• **Data for this task**:
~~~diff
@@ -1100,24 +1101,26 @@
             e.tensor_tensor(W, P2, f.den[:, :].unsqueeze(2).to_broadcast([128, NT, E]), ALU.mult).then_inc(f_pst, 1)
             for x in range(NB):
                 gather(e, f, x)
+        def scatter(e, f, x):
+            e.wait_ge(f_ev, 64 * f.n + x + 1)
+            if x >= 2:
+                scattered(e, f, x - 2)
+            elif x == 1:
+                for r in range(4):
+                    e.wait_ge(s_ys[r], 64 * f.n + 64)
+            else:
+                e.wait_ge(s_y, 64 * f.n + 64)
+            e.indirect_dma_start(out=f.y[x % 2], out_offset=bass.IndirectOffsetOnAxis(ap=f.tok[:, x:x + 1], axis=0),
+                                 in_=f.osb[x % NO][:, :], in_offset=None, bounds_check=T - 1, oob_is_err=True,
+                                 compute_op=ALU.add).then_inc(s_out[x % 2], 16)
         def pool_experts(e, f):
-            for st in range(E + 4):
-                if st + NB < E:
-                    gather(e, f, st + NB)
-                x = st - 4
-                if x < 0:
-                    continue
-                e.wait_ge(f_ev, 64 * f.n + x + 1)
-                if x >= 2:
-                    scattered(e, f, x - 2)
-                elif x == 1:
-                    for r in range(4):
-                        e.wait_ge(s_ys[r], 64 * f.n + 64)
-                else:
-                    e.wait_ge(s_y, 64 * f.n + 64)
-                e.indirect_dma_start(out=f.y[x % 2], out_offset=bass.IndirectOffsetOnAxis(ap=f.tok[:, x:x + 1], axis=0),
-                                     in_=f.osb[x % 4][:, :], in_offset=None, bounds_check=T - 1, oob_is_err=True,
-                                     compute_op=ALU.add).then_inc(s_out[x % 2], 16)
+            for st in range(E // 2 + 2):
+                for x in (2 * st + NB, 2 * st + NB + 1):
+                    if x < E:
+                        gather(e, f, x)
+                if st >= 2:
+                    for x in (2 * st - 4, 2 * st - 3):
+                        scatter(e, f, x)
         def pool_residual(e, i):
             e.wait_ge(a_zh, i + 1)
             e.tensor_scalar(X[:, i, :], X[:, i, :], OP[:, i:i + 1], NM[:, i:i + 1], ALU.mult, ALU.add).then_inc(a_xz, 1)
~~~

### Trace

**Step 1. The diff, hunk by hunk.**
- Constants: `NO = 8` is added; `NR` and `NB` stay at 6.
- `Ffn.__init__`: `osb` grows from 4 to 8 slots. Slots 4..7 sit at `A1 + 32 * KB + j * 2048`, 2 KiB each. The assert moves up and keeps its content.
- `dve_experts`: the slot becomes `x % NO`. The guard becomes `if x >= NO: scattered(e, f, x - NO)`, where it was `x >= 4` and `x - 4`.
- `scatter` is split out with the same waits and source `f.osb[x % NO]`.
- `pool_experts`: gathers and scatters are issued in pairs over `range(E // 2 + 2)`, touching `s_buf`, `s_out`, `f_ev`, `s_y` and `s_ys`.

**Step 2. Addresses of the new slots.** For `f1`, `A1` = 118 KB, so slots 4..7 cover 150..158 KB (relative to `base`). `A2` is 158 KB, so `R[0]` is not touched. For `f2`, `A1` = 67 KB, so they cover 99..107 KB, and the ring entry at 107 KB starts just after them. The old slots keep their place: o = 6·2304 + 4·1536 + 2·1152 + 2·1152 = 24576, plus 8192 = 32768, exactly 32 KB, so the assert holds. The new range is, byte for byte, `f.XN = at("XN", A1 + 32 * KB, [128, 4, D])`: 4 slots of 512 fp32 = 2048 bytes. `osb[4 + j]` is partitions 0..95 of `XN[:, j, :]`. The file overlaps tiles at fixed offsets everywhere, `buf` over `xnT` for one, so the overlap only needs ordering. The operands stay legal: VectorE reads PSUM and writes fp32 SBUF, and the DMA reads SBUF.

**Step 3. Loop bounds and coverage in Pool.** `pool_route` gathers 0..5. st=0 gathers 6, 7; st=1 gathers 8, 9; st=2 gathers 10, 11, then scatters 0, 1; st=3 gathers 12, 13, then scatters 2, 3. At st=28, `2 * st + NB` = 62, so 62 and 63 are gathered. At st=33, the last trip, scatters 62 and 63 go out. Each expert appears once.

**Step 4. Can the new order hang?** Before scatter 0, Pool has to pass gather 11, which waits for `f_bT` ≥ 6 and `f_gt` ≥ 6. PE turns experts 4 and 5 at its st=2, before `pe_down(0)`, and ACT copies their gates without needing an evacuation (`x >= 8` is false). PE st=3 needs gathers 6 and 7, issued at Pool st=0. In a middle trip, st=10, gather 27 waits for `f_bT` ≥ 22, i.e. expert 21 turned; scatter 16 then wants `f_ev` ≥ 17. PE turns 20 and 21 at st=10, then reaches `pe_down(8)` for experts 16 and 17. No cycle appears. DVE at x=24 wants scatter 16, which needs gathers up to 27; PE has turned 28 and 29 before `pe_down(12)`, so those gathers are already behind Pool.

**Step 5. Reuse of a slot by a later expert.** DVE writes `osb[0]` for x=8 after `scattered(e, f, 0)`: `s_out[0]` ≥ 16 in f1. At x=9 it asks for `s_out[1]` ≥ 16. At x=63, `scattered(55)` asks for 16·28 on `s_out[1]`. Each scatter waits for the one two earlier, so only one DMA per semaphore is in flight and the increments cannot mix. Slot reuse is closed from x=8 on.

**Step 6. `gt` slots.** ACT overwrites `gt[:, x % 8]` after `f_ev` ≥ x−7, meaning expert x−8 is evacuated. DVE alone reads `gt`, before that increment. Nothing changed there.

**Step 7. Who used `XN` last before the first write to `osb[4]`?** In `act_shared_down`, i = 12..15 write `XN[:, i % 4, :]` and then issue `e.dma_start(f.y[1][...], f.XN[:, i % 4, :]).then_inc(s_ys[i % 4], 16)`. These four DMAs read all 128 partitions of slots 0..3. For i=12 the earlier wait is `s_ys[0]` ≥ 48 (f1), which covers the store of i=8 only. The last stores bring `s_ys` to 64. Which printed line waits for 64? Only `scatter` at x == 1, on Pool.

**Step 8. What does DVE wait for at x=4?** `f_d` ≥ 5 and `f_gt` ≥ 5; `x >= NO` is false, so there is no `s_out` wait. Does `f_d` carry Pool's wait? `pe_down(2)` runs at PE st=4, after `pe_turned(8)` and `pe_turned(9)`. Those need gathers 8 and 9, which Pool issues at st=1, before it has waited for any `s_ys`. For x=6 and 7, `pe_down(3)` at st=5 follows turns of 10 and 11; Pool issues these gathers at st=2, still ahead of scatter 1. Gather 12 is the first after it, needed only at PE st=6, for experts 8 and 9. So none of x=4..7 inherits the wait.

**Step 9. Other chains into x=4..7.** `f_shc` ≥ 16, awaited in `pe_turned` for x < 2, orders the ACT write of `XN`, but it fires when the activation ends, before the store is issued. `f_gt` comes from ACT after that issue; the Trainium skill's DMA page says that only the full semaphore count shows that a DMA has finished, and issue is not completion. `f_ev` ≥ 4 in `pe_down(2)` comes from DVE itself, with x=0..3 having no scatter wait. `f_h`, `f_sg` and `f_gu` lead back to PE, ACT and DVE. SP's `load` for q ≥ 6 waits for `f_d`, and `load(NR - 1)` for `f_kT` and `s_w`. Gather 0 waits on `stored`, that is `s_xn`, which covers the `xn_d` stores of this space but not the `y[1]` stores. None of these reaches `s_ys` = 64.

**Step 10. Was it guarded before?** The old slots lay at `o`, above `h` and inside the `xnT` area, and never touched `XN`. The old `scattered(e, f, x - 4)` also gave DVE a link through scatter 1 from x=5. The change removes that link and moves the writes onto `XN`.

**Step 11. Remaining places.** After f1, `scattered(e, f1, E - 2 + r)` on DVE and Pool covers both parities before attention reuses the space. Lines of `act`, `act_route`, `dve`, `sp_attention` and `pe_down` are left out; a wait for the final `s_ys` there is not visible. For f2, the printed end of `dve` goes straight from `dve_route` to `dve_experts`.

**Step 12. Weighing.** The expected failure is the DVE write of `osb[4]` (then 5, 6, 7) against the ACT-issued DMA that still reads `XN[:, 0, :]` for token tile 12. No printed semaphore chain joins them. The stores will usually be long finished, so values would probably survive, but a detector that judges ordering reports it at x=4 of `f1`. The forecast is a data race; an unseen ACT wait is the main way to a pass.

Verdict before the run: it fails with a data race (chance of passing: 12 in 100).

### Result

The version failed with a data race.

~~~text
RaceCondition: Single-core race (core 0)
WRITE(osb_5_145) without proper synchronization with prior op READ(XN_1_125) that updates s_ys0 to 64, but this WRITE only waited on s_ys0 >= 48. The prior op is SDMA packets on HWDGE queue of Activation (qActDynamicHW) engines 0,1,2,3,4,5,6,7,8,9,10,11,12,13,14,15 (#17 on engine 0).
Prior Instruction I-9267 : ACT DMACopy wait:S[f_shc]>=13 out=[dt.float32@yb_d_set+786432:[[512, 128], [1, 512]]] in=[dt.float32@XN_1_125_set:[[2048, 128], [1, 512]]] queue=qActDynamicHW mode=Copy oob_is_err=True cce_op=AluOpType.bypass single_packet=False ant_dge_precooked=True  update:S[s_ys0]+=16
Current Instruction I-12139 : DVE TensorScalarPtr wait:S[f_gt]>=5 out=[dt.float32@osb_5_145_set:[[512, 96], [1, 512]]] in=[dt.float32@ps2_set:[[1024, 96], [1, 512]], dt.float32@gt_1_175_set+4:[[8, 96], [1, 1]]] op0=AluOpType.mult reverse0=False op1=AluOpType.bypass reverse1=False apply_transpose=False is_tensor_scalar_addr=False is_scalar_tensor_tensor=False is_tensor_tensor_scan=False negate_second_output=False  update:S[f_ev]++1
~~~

• **What this task involves**: The expected output is every line from the material above where "moves" can be found.

• **Reply to the exercise**:
- `Ffn.__init__`: `osb` grows from 4 to 8 slots. Slots 4..7 sit at `A1 + 32 * KB + j * 2048`, 2 KiB each. The assert moves up and keeps its content.
**Step 10. Was it guarded before?** The old slots lay at `o`, above `h` and inside the `xnT` area, and never touched `XN`. The old `scattered(e, f, x - 4)` also gave DVE a link through scatter 1 from x=5. The change removes that link and moves the writes onto `XN`.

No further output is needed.